На обеде в День благодарения, опять за тремя составленными столами, в год трех нолей, Мэри Лампион, теперь четырнадцатилетняя, за тыквенным пирогом сделала любопытное заявление. В ее путешествиях туда, куда никому, кроме нее, доступа не было, после семи лет изучения малой толики из бесконечных миров, она получила безусловные доказательства того, что сказала ее бабушка на смертном ложе: существовало особое место, которое находилось за всеми мирами, сверкающее место.
— И, если мне хватит времени, я найду, как добраться туда, и все увижу собственными глазами.
— Не умерев? — озабоченно спросила ее мать.
— Разумеется, не умерев, — ответила Мэри. — Умереть — это самый легкий путь, каким можно туда попасть.
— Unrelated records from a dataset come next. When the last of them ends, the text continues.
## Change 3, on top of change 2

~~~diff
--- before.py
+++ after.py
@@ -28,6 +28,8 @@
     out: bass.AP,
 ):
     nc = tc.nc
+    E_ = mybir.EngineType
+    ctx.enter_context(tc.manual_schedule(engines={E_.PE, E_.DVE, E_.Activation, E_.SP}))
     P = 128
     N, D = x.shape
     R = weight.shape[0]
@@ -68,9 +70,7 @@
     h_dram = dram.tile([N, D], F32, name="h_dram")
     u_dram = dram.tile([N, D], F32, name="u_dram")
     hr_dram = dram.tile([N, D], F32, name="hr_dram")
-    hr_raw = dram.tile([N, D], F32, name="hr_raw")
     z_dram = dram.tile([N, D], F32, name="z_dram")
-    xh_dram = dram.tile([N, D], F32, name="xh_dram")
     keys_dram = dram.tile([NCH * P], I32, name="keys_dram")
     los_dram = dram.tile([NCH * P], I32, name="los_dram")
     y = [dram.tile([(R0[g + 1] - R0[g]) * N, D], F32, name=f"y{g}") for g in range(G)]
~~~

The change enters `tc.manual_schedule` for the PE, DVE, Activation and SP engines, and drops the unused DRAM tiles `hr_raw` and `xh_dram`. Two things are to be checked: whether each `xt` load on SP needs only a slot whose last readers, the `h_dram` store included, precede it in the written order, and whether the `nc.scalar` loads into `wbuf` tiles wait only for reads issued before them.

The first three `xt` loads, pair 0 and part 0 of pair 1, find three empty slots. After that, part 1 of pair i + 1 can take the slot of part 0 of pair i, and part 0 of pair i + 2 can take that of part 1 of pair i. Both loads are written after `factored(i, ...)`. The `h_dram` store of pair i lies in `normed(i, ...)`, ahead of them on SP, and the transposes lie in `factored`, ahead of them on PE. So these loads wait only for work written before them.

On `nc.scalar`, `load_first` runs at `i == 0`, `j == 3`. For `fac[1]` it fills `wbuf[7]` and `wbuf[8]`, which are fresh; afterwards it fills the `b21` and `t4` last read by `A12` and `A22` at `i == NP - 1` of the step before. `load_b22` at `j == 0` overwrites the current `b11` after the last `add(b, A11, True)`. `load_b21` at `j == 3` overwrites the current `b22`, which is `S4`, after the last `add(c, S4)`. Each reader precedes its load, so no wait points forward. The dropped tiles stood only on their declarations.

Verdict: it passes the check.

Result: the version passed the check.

Я же Лампион, не так ли? Разве мы идем легким путем, если у нас есть выбор? Разве папик взобрался на дуб легким маршрутом?
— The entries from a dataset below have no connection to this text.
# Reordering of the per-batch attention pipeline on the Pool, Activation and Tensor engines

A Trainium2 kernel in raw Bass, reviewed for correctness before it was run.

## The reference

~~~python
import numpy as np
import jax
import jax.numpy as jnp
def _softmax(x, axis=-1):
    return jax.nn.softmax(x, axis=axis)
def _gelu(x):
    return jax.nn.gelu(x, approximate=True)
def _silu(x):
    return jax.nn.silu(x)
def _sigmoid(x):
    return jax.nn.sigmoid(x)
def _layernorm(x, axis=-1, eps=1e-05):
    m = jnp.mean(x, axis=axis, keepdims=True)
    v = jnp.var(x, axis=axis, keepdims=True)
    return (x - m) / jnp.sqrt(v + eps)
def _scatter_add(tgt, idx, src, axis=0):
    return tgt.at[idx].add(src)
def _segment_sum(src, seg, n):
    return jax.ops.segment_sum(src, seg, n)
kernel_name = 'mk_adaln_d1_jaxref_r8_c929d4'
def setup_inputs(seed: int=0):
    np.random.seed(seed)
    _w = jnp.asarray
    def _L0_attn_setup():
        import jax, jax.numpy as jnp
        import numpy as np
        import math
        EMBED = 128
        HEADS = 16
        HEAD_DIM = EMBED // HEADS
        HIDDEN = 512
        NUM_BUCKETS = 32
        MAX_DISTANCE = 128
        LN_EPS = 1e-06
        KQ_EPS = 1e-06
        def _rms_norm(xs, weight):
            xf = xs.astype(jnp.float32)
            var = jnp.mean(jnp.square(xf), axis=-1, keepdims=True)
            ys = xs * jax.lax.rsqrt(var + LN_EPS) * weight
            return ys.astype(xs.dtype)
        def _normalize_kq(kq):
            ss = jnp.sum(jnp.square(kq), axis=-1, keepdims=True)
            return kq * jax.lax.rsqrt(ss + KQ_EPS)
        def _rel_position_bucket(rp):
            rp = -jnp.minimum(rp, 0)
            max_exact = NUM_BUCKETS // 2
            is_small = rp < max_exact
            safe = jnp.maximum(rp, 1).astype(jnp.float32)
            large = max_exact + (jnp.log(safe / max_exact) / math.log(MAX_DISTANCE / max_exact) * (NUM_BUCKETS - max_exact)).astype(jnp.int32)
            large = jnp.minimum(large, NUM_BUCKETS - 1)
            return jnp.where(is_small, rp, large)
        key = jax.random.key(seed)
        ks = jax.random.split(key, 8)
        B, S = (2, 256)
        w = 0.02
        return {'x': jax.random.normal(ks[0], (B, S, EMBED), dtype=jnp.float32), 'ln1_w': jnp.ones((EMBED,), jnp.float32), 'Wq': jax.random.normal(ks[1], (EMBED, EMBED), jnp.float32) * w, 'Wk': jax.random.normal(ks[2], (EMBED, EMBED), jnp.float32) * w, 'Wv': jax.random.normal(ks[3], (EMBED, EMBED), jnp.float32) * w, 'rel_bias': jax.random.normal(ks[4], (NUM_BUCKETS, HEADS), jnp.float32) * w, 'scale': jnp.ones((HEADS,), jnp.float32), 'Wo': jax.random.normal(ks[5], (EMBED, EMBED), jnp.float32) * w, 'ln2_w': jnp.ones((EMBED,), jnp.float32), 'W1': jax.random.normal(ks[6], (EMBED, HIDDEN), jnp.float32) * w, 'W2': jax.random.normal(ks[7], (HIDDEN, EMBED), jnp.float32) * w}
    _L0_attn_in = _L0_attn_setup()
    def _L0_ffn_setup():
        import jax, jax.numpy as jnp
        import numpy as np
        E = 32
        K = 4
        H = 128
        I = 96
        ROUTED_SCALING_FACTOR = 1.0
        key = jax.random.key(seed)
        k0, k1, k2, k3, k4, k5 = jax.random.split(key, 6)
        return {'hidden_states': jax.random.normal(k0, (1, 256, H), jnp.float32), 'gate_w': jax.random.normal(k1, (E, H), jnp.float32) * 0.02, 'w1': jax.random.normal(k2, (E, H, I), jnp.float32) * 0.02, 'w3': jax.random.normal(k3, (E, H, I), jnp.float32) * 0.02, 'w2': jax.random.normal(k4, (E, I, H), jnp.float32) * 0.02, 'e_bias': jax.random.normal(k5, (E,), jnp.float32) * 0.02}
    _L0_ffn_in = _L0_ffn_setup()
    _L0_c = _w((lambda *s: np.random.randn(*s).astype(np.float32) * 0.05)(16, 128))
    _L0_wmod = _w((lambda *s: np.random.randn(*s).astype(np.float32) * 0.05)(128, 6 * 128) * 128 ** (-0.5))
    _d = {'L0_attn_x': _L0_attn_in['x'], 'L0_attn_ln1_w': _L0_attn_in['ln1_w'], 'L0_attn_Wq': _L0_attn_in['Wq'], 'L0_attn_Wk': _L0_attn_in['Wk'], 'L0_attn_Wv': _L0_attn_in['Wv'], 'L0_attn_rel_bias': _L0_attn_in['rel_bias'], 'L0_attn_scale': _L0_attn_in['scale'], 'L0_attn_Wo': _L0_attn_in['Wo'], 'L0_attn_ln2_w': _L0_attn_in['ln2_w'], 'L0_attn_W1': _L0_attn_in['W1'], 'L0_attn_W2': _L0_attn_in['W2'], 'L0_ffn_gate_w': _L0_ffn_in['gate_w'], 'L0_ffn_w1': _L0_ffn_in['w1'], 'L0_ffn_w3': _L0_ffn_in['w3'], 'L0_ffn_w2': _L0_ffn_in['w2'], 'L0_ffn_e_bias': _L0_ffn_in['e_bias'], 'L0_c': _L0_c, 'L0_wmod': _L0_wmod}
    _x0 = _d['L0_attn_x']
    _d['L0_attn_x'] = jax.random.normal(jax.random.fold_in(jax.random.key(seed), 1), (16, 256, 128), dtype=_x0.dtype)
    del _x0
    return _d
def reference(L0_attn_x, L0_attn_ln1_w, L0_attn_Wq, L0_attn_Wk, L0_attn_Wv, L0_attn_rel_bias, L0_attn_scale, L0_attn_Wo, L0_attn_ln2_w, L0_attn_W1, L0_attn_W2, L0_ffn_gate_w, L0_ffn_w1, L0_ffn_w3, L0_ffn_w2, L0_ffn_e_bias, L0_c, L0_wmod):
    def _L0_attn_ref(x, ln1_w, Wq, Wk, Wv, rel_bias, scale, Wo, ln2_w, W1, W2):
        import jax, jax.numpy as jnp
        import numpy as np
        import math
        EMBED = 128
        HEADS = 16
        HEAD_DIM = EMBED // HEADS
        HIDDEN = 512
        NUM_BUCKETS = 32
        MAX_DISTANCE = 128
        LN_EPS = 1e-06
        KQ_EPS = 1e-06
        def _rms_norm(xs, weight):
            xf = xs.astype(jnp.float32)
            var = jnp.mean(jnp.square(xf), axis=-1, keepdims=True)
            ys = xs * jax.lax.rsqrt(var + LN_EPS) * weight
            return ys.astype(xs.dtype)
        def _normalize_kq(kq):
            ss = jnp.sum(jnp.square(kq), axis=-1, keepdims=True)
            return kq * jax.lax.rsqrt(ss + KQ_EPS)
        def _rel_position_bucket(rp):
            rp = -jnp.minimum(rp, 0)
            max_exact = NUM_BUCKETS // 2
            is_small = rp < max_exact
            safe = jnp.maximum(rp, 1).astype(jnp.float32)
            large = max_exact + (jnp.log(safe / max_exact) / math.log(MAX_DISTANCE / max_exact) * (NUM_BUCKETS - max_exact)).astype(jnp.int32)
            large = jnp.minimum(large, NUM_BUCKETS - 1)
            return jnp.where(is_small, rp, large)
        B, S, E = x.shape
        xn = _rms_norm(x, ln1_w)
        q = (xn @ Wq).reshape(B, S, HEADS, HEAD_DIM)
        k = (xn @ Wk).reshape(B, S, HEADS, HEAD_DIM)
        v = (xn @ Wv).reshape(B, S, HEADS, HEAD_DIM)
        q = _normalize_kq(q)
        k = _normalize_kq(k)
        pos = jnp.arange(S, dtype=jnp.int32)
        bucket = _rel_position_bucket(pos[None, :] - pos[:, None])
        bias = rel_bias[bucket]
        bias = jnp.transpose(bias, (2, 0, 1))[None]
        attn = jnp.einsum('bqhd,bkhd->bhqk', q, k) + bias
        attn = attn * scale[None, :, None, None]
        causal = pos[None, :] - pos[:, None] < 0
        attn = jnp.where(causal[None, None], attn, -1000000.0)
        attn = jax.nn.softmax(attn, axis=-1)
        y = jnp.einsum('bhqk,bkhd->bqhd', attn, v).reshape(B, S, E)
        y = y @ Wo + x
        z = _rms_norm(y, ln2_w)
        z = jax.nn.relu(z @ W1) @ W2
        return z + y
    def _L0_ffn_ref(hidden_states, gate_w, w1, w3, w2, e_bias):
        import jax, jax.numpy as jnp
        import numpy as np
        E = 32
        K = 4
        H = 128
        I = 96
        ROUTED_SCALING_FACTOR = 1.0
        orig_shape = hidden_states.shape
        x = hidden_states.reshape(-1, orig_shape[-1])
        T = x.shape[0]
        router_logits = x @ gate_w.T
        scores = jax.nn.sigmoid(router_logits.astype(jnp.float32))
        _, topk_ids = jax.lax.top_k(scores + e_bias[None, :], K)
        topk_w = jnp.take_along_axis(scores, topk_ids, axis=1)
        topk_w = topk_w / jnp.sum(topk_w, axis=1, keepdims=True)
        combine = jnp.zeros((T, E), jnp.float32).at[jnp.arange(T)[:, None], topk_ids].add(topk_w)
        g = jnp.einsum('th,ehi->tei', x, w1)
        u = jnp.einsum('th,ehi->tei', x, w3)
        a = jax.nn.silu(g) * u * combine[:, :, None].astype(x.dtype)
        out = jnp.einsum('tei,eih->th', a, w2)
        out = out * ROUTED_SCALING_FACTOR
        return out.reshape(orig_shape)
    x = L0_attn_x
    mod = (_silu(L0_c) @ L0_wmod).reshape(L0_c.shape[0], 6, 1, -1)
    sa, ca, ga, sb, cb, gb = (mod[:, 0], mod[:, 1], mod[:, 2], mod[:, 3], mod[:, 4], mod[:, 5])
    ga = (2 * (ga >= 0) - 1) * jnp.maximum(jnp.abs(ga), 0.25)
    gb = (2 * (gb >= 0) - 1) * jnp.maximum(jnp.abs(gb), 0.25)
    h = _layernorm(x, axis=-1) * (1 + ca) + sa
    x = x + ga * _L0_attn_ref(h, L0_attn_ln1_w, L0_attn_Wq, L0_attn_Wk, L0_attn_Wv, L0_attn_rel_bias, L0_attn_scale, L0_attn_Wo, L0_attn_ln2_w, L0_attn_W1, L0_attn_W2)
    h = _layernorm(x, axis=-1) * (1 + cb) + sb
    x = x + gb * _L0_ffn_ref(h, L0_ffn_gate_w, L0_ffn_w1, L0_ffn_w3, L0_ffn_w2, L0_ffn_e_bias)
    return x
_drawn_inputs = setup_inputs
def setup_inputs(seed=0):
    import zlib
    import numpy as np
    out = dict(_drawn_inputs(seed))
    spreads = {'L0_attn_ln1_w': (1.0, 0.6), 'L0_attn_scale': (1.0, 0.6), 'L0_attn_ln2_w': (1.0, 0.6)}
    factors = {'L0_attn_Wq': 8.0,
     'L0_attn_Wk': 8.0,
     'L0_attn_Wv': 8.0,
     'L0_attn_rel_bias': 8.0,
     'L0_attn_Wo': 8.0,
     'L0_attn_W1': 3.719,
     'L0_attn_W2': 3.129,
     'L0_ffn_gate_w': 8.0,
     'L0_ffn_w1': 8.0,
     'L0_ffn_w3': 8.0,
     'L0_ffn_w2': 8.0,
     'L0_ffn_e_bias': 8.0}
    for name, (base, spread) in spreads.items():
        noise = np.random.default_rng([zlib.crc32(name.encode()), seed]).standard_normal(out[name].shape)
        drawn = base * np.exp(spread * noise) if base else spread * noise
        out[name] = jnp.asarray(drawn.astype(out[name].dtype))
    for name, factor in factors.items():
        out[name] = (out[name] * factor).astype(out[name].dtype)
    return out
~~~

Барти установил еще одно непременное условие:
— Не умерев… и точно зная, что сможешь вернуться.
— Если я туда попаду, то уж наверняка найду путь назад, — пообещала Мэри собравшейся семье. — Вы только представьте себе, сколько у нас появится тем для разговоров. Может, я даже принесу оттуда новые рецепты пирогов.
2000-й, год Дракона, без рева и грохота уступил место году Змеи, а за Змеей идет Лошадь. День за днем делается работа, в память тех, кто ушел до нас, и часть этой работы выполняет юная Мэри. Пока только семья знает, на что она способна. Но придет знаменательный день, когда все изменится.
Исключительно для разрешения сюжетных коллизий я несколько изменил месторасположение палат и отделений больницы Святой Марии в Сан-Франциско. В этом романе все персонажи, работающие в больнице Святой Марии, вымышленные и не списаны с сотрудников, нынешних и бывших, этого великолепного медицинского учреждения.
Я — далеко не первый из тех, кто заметил, что открытия квантовой механики, объясняющие природу реальности, во многом близки с постулатами веры, особенно в идее создания Вселенной. Несколько блестящих физиков писали об этом до меня. Однако, насколько мне известно, идея о том, что человеческие взаимоотношения чем-то схожи с принципами квантовой механики, впервые высказана именно в этой книге: каждая человеческая жизнь связана с любой другой на уровне столь же глубинном, как субатомный уровень — для реального мира. В каждом хаосе есть определенный порядок и «эффект стороннего наблюдателя», как называют это специалисты квантовой физики, столь же легко проявляется в человеческом обществе, как и в атомных, молекулярных и других физических системах. В этом романе Том Ванадий пытается максимально упростить сложнейшие положения квантовой механики, втиснув их в несколько предложений в одной главе, поскольку, пусть и не зная, что он — вымышленный персонаж, он старается увлечь читателя. Я надеюсь, что физики, которые прочтут его объяснения, будут к нему снисходительны.